>>>

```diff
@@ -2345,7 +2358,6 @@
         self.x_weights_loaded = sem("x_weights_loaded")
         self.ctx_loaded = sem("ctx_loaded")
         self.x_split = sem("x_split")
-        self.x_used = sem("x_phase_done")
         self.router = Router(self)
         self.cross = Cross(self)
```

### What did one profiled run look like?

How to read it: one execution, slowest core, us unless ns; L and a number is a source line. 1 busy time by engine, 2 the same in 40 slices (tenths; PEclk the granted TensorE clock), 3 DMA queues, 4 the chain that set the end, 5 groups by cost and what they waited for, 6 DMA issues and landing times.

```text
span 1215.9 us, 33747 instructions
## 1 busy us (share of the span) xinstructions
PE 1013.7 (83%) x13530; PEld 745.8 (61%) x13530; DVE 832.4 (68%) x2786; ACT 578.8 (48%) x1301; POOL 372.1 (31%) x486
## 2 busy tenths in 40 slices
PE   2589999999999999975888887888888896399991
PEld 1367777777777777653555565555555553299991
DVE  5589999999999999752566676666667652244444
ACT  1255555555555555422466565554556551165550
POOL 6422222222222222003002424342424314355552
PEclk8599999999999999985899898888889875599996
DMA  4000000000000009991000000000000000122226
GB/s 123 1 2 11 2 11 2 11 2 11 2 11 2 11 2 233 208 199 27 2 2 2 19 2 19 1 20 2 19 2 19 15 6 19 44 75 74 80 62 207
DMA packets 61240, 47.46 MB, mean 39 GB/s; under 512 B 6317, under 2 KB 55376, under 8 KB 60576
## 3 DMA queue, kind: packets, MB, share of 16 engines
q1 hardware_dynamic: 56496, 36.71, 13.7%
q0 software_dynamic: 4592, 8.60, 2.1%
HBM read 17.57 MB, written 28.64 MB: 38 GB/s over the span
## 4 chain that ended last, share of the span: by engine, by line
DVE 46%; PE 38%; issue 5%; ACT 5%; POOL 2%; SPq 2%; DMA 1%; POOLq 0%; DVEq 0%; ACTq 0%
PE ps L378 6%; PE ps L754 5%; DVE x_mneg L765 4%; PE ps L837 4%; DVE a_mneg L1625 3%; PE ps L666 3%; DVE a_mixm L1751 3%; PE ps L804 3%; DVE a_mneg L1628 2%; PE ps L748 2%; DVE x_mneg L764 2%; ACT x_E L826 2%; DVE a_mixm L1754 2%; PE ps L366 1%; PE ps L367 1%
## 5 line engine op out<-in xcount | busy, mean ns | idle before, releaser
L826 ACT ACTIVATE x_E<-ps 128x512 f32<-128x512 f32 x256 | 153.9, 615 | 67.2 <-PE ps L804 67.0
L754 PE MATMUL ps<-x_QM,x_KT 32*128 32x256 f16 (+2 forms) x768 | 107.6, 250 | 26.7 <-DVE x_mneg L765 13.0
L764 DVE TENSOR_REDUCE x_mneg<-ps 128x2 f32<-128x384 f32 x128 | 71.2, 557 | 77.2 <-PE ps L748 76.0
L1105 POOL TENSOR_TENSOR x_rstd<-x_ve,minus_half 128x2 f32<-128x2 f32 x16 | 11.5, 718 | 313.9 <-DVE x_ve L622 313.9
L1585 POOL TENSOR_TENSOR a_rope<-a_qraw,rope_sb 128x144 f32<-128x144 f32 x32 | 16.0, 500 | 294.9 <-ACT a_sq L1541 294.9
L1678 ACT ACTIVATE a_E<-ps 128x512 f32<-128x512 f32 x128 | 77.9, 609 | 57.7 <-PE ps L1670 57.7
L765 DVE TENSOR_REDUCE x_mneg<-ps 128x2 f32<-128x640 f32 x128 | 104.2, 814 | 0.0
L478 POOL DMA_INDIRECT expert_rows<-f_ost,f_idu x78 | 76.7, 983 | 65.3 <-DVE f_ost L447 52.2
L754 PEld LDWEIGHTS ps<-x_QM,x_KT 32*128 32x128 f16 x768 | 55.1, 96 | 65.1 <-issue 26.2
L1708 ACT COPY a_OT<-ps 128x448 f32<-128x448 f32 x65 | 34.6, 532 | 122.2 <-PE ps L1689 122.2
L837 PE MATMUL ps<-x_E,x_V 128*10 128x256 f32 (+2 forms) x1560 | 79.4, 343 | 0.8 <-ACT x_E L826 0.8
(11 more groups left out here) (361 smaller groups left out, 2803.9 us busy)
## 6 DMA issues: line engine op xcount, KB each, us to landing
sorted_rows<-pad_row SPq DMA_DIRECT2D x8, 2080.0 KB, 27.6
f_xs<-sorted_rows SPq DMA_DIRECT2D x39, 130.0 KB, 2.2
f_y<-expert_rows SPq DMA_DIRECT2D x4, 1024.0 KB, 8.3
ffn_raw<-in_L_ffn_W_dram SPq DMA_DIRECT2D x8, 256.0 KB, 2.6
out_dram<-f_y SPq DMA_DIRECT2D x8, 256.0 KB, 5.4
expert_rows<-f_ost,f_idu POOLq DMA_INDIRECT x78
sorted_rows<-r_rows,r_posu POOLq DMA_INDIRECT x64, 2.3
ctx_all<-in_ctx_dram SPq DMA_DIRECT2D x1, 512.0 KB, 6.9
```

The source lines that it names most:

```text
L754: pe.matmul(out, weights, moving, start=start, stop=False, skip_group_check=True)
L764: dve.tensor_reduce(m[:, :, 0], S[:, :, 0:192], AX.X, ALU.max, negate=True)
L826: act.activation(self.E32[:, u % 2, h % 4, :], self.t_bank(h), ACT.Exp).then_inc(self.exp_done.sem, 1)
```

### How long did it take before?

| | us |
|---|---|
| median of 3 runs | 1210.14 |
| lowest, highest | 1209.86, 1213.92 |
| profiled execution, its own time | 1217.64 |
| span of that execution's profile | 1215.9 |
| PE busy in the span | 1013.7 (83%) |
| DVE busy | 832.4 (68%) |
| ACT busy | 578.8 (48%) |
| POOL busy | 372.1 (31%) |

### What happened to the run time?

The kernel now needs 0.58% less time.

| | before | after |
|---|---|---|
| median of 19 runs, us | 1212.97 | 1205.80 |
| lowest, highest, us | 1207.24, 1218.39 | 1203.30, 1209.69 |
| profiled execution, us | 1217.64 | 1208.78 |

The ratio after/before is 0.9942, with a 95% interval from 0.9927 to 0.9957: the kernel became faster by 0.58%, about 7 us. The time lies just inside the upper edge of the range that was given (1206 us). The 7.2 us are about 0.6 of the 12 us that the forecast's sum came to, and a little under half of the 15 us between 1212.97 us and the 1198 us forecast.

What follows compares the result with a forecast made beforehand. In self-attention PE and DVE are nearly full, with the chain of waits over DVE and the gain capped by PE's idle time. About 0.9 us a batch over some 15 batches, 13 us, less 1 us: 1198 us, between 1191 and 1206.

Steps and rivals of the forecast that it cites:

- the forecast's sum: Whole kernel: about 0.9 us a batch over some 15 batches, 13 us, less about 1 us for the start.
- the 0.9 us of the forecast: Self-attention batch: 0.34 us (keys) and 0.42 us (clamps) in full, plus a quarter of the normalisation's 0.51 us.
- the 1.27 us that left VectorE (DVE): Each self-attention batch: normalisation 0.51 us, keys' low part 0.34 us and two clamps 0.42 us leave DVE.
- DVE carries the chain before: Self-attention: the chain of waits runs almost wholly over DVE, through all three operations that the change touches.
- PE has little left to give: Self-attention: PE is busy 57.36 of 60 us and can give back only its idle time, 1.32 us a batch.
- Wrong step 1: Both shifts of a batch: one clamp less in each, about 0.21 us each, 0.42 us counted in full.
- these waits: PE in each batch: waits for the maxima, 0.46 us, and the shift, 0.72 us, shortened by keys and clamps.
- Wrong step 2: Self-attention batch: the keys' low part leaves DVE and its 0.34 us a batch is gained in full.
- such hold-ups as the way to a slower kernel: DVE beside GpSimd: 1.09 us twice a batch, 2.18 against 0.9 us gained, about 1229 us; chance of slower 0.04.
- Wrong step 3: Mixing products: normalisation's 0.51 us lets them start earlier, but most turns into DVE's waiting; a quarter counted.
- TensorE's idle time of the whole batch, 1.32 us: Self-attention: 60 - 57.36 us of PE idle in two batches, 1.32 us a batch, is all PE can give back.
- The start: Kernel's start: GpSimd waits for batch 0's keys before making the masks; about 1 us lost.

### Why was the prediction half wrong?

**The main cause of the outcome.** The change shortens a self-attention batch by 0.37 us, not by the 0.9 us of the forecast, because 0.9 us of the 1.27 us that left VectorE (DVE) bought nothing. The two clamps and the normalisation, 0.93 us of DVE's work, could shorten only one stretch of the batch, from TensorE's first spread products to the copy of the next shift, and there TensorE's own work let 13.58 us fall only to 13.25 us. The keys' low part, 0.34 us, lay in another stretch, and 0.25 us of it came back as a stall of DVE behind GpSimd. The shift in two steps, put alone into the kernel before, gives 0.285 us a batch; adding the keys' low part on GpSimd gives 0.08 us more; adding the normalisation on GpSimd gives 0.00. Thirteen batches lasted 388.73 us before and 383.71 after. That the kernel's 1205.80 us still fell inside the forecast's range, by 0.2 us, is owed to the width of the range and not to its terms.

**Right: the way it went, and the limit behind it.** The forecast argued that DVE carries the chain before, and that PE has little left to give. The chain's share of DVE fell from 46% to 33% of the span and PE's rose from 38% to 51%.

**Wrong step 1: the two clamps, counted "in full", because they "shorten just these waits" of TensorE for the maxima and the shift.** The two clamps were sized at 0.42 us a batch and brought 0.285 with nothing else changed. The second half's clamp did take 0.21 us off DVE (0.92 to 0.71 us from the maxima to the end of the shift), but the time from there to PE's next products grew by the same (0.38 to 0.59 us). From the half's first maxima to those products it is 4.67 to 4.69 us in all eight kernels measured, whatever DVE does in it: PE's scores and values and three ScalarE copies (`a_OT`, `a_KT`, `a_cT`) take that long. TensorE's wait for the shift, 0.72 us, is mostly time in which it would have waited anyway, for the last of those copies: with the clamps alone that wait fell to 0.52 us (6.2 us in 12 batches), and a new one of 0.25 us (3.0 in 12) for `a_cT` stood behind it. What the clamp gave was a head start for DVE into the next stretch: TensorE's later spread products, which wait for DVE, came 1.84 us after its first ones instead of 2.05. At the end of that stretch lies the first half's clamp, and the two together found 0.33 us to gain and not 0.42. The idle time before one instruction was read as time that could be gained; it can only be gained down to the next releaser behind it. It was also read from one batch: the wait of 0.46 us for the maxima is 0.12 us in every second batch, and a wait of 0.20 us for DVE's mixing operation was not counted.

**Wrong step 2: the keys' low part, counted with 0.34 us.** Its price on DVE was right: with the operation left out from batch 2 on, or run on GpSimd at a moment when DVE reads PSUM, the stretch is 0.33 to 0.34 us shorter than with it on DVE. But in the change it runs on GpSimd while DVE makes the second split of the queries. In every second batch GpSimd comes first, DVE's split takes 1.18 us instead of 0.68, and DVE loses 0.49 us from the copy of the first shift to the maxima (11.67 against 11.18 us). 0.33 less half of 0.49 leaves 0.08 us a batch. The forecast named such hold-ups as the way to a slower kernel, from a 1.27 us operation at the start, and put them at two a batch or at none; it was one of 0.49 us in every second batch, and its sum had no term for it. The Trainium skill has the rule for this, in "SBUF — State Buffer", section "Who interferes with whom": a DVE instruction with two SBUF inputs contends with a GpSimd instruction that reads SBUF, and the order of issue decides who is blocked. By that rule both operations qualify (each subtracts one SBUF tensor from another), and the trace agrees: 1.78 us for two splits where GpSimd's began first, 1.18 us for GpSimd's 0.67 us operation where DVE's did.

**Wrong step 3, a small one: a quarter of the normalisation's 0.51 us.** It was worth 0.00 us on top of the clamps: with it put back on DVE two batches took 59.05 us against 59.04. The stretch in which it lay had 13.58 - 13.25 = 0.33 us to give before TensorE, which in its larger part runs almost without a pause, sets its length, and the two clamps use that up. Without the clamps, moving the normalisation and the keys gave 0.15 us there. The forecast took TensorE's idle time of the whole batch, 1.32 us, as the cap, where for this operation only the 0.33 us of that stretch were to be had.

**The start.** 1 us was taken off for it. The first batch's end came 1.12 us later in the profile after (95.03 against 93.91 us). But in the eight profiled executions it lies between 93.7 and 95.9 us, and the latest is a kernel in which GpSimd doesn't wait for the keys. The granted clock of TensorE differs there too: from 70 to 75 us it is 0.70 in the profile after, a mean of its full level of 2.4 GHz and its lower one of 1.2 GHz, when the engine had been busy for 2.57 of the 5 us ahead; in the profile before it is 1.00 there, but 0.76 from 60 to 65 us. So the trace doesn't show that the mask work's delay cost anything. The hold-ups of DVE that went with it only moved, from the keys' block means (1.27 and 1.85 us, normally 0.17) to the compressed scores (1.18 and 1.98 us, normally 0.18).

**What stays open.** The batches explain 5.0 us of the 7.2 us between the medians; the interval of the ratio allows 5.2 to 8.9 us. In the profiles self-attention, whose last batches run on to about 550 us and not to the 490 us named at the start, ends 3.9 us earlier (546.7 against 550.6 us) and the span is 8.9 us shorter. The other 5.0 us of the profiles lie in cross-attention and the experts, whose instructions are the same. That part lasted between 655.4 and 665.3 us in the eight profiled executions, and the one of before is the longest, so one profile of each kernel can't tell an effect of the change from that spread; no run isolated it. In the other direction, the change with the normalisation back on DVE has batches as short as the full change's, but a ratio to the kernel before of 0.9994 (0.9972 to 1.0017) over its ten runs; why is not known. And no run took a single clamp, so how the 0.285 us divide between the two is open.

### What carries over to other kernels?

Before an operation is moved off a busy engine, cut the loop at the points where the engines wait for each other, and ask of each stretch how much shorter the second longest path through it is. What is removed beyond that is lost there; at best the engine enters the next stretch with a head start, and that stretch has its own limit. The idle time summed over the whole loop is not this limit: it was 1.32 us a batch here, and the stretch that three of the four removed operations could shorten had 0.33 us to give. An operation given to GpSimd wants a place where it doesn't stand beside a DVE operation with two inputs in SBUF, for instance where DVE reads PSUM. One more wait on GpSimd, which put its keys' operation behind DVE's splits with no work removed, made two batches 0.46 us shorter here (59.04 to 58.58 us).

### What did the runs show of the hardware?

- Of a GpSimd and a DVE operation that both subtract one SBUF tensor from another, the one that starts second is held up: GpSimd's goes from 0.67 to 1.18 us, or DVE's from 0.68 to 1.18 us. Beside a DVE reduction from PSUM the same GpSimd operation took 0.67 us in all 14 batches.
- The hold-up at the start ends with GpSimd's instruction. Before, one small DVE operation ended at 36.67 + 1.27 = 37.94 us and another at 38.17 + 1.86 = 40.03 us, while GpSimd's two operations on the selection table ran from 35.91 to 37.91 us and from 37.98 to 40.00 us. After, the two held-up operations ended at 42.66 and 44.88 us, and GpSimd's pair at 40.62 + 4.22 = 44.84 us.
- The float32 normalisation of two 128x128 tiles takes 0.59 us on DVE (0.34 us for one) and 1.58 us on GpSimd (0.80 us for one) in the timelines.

<<<

Nothing but a number, please, for how many lines of the data hold "issues".

2